The answer might be straightforward: just create 4 Dockerfile
s one depending on another.
You can add a volume to share build from sources part. The question is whether you want result assets to be included in the image or build it from sources each time.
Create 4 folders to have Dockerfile
in each.
Production
production/Dockefile
:
FROM # put server here
COPY # put config here
# some other option
# volume sharing?
Build
build/Dockerfile
:
# install dependencies
ADD # add sources here
RUN # some building script
Debug
debug/Dockefile
:
# ideally, configure production or build image
Test
test/Dockefile
:
FROM # import production
# install test dependencies
RUN # test runner
There are also several options.
1. Use .gitignore with negative pattern (or ADD?)
*
!directory-i-want-to-add
!another-directory-i-want-to-add
Plus use docker command specifying dockerfiles and context:
docker build -t my/debug-image -f docker-debug .
docker build -t my/serve-image -f docker-serve .
docker build -t my/build-image -f docker-build .

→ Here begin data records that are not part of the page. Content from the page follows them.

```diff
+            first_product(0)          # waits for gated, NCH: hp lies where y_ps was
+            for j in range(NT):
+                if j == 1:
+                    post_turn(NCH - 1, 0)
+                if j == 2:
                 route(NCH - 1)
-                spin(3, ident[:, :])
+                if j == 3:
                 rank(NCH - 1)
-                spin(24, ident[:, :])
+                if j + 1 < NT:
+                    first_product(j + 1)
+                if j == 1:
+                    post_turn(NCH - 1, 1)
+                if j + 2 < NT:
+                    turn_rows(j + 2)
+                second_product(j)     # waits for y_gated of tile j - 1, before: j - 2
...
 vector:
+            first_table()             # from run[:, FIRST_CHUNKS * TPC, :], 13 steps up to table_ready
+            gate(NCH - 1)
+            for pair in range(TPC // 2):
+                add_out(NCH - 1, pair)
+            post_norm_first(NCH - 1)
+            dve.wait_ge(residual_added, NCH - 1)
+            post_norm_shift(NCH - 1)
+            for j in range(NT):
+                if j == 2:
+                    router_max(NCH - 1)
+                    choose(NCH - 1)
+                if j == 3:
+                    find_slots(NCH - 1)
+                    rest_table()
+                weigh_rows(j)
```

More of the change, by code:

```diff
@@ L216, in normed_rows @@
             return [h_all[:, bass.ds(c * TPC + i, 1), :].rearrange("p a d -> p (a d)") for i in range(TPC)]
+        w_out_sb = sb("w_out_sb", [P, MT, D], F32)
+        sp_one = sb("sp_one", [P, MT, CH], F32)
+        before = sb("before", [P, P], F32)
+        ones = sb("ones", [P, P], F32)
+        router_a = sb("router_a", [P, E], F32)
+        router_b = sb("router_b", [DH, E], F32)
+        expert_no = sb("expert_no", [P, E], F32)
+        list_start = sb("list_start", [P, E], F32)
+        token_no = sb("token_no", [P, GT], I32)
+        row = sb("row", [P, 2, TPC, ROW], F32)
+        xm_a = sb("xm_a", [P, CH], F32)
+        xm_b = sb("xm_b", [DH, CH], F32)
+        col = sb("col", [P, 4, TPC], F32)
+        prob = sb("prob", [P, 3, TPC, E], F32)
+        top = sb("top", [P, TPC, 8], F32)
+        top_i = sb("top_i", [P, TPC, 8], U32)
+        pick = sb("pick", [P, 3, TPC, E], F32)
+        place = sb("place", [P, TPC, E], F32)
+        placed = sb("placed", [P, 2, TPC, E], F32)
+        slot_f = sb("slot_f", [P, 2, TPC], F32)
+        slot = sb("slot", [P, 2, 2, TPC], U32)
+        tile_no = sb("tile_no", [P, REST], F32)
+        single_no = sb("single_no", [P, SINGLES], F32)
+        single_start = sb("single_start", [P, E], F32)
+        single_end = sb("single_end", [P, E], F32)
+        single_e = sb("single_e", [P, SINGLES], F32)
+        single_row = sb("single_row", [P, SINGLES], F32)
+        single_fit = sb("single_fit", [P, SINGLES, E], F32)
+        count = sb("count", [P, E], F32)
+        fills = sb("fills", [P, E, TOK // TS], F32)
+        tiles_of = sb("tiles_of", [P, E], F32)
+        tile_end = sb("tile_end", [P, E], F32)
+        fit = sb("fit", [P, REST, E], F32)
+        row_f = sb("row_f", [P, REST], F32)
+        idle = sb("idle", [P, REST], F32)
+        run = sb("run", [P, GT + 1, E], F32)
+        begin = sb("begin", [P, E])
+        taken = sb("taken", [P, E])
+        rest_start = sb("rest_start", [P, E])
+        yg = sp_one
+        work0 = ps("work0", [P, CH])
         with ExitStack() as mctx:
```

docker build -t my/test-image -f docker-test .
You could also use different gitignore files.
- Mount volumes
Skip sending context at all, just use mounting volumes during run time (using
-v host-dir:/docker-dir
).
So you'd have to:
docker build -t my/build-image -f docker-build . # build `build` image (devtools like gulp, grunt, bundle, npm, etc)
docker run -v output:/output my/build-image build-command # copies files to output dir
docker build -t my/serve-image -f docker-serve . # build production from output dir
docker run my/serve-image # production-like serving from included or mounted dir
docker build -t my/serve-image -f docker-debug . # build debug from output dir
docker run my/serve-image # debug-like serving (uses build-image with some watch magic)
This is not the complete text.